Perché i convenience store si sono diffusi e continuano a diffondersi così rapidamente? Cosa li rende attraenti per il consumatore, nonostante i prezzi più alti rispetto ai canali della grande distribuzione, fattore di non poco conto in un’epoca di recessione come la nostra?

La prima risposta ha una valenza psicologica ed emozionale: il convenience store, presente ovunque e a tutte le ore, risolve un disagio emotivo di cui è vittima il cittadino di oggi.  In una società dominata da ansia e stress, in cui si corre sempre e gli impegni lavorativi occupano gran parte della giornata, l’espressione ricorrente “non ho tempo per…” non si riferisce solo ad attività secondarie relative alla sfera del piacere, ma anche ad attività che attengono alla sfera delle necessità primarie, come quella appunto di fare la spesa.
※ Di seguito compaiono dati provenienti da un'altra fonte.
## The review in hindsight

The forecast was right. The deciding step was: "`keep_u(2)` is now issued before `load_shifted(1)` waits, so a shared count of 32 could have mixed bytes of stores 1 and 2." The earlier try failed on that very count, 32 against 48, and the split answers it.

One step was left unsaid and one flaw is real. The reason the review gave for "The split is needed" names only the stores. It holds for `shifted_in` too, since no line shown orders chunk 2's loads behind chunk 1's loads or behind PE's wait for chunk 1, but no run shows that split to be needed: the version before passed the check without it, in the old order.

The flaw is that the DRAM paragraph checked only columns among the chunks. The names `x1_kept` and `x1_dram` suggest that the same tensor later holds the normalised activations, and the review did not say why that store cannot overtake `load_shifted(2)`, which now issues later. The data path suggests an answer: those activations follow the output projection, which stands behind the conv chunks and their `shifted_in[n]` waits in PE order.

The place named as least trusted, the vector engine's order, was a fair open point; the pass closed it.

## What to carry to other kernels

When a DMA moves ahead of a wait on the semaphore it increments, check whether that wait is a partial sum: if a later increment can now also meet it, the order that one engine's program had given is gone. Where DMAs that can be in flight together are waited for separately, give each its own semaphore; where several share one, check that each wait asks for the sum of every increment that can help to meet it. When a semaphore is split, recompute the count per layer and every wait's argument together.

In questo contesto, le porte sempre aperte del minimarket h24 rappresentano una rassicurazione, colmano un vuoto, risolvono un problema.
Accanto a questa motivazione profonda, ve ne è una quantità di tipo pratico: la capillare presenza sul territorio; la possibilità di evitare la fila alle casse nel momento del pagamento; il risparmio su alcune tipologie di prodotto, come ad esempio quelli da bar, rispetto ai negozi tradizionali; la disponibilità di una grande varietà di prodotti concentrati in uno spazio contenuto: alimenti, sigarette, ricariche telefoniche, giornali, libri, CD e DVD,  cosmetici, materiale elettronico ecc.;la possibilità di acquistare cibi precotti e consumarli subito, grazie alla disponibilità in loco di forni a microonde, caratteristica che risponde pienamente alle esigenze del “food on the go”.
La robotica e l’avvento dell’informatica, uniti alla crescente diffusione dei distributori automatici, hanno fatto il resto. L’automazione ha dato una nuova logica al convenience store, lo ha attualizzato sviluppando un nuovo  concetto, quello appunto dell’automated micromarket.
Certamente il passo non è stato diretto e repentino. Ci sono state e ci sono ancora situazioni ibride in cui il vecchio e il nuovo concetto coesistono e all’interno di uno stesso locale la vendita al banco si integra con quella automatica attraverso le vending machine. Né è accaduto che lo shop automatico h24 abbia soppiantato il convenience store il cui numero, come abbiamo visto, continua a crescere. Le due realtà convivono sul territorio, soprattutto nelle città più grandi, con netta prevalenza del vecchio format rispetto a quello automatico. Ma considerando la giovane storia dei negozi automatici, si può immaginare che essi recupereranno terreno con le generazioni del futuro prossimo se saranno capaci, come stanno già dimostrando, di rispondere a nuove ulteriori esigenze.